朝一で仙台を出発し弘前へ向かう。途中八戸まで新幹線、特急に乗り換え青森、普通電車で弘前へ。昼過ぎには弘前へ到着。

なぜかやたらとビジネスホテルが多い。県庁所在地だからだろうか。

とりあえず前川國男の葬祭場へバスで向かう。寺院の並ぶ杉並木道を抜けたところに展望台があり、そこからどこかの市内と岩木山が望むことができた。その山は見た瞬間声を上げてしまったほどの絶景だった。稜線にそって積もった雪は緩やかに美しい曲線を描き、山裾まで延びるその曲線は山全体に力強さを与えていた。ここまでうれしく、興奮したものをみたのはいつぶりだろうか。建築とは違う、自然の壮大さに改めて気づかされた。

そしてすこし行くとその葬祭場はあった。しかし、丁度行事をやっていて写真撮影は不可。遠慮して見学もあまりしなかった。
入ったとたんにお経が聞こえてきたのが大きく関係していると思うが、どこか暗く、そして静かな恐怖が潜んでいるような空間だった。
大きな勾配屋根のかかる直線的な外観とは対照的に、葬祭場(あまり凝視はしていない)はアーチのかかるやわらかい、すこしどろどろしたような線をもっていた。力強く、モダニズムという言葉がよく似合う前川建築だが、この葬祭場はファサードではなくしかも直接的ではない力強さを空間に備えている。

その後は弘前市内の前川建築を見て回る。
中でもコンクリート打ち放し仕上げの市民ホールは森の中に佇むオブジェクトとしてかなりの強度を感じた。窓の少ない裏のエレベーションは、カーンの建築を彷彿とさせる。

弘前には教会や宗古など煉瓦の建物が多く残っている。それらの歴史的な建造物はまちの所々に点在し、ランドマーク、アイデンティティとして市民に愛されているようだ。

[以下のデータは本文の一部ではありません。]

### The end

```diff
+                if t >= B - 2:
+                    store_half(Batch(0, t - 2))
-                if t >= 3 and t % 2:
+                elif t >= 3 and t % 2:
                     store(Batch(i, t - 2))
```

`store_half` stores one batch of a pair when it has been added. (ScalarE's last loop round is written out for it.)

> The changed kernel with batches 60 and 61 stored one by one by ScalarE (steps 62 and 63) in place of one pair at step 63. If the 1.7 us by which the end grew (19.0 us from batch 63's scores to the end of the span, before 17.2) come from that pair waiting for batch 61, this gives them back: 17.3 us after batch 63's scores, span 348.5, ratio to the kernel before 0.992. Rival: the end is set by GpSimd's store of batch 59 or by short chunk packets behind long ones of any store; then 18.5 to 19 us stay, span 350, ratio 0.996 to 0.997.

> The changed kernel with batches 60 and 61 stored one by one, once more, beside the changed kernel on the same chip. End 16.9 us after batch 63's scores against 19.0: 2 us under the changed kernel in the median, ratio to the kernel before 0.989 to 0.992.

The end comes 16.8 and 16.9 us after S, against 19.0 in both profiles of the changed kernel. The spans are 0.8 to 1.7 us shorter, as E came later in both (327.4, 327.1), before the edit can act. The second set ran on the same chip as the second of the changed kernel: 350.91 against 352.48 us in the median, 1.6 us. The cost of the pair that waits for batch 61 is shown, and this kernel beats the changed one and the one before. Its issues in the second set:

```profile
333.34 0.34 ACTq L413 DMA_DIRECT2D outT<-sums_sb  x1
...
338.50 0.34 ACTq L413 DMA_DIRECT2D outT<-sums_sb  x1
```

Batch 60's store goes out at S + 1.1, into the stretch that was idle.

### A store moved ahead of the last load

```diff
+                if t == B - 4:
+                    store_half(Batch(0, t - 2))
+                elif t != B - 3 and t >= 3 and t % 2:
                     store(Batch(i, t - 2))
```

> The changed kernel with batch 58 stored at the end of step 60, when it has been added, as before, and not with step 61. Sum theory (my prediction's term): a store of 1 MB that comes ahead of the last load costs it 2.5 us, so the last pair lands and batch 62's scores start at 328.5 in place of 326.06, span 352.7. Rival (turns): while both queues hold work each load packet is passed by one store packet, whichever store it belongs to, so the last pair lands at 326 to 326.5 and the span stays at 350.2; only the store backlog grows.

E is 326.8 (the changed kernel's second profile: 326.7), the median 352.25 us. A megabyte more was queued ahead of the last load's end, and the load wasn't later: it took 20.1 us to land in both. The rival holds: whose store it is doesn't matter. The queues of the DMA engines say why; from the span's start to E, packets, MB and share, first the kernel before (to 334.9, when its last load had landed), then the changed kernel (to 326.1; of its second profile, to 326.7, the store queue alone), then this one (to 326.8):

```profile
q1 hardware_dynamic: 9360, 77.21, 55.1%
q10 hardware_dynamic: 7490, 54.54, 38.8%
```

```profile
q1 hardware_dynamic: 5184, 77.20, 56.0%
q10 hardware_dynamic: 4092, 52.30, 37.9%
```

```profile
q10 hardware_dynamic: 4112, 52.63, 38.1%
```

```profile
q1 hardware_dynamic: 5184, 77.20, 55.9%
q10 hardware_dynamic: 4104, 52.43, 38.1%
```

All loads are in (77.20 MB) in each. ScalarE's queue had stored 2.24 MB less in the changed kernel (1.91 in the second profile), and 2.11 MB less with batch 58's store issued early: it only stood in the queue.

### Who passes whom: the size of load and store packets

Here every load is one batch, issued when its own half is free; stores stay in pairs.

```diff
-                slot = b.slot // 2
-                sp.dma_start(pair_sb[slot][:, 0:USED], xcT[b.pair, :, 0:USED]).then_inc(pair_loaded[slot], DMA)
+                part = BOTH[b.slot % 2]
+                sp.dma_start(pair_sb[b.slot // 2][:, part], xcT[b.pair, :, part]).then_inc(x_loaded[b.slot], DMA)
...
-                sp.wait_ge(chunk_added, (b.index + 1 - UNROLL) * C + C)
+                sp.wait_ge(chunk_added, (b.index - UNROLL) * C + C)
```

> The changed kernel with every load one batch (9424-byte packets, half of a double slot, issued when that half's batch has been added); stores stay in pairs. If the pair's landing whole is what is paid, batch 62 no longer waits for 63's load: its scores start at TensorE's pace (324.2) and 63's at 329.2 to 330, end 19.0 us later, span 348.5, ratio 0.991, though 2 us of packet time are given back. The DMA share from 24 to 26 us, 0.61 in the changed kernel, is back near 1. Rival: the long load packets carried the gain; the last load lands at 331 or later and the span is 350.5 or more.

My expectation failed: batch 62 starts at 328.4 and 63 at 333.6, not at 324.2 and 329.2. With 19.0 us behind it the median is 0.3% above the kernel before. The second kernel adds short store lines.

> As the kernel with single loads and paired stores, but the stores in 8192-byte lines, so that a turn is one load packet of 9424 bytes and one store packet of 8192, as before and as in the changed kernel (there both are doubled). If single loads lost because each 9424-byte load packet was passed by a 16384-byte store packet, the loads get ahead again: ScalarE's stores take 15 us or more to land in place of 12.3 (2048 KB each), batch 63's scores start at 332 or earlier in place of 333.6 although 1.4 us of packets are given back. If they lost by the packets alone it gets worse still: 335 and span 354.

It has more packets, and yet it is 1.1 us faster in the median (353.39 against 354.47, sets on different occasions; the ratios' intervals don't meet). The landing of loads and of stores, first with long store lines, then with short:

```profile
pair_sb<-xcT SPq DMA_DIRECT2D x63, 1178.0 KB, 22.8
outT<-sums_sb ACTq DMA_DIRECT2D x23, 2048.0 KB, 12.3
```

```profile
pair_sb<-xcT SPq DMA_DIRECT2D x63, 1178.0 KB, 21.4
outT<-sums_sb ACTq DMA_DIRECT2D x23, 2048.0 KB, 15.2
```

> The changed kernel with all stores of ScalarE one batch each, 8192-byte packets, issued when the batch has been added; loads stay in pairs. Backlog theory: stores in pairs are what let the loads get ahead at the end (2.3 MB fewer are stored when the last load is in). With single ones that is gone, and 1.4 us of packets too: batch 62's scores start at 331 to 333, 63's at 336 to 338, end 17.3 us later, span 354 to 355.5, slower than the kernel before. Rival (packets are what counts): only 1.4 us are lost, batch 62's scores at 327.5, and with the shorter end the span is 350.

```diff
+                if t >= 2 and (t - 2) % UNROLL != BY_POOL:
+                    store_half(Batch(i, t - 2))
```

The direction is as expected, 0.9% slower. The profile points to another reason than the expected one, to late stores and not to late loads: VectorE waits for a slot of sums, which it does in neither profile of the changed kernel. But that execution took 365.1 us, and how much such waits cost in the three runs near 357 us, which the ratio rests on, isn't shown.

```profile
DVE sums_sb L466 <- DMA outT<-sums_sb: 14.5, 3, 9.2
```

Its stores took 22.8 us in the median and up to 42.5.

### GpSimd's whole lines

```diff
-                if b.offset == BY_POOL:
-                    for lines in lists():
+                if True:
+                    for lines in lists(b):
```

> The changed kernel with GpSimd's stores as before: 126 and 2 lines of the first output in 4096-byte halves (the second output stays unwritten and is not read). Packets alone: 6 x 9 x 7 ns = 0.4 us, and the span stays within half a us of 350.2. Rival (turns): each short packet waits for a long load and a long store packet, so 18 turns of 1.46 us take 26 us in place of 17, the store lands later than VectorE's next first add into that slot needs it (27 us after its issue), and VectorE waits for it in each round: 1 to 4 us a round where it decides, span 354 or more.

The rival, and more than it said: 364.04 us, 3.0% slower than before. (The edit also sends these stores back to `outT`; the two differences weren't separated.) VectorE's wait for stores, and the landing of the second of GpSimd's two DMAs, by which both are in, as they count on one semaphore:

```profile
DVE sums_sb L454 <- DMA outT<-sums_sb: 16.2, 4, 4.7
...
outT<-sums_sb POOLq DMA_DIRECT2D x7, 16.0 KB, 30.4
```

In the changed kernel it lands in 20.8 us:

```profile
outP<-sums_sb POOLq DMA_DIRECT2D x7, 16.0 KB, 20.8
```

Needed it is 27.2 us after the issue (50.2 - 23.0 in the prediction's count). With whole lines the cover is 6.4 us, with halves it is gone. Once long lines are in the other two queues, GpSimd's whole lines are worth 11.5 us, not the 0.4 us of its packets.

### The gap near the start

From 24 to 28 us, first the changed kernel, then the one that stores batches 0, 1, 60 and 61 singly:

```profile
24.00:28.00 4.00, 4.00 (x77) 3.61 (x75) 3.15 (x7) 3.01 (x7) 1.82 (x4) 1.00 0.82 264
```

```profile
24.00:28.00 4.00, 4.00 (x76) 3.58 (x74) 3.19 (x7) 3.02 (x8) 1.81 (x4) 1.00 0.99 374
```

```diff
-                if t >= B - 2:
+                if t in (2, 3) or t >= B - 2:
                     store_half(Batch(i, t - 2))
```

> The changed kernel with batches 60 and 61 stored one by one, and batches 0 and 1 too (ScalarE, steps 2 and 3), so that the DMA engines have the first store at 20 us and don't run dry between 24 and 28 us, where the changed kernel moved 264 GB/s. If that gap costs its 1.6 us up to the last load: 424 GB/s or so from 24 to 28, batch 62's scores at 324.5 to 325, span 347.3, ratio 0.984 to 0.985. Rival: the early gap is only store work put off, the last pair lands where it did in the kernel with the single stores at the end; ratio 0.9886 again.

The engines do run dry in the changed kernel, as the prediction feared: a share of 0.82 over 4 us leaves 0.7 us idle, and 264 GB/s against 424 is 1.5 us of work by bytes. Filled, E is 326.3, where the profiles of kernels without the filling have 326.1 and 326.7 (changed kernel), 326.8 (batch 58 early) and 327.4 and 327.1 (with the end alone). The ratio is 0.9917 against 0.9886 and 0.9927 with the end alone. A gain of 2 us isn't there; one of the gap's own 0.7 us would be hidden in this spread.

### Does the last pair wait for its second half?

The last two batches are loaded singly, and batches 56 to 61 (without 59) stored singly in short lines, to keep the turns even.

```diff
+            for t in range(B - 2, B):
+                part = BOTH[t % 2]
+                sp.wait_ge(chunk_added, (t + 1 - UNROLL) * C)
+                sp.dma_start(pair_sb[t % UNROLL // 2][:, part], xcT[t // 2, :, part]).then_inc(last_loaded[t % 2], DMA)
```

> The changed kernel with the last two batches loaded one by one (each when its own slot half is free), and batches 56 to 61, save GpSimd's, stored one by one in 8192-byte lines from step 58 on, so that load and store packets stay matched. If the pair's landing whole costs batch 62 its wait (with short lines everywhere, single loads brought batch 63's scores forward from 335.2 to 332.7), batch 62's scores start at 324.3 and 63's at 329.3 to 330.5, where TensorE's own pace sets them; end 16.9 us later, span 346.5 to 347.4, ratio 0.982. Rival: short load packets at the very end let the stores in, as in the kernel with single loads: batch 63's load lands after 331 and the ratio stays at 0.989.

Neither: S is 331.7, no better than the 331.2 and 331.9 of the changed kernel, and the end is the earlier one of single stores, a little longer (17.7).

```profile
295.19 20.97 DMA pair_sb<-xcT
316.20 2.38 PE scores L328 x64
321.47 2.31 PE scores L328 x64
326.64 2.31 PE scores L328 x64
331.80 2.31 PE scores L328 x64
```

実際に倉庫は一度取り壊しが決定したが市民の反対により現在も残っているのだという。
弘前は駅前こそジェネリックシティに近いが、あまり大きくもないし直行グリッドが敷かれていない道とそれらの歴史的な建造物が街全体のアイデンティティを形成しているように思える。

この日は青森県立美術館の開館い合わせたいわば暇つぶしだったが、思わぬ収穫が多くあった。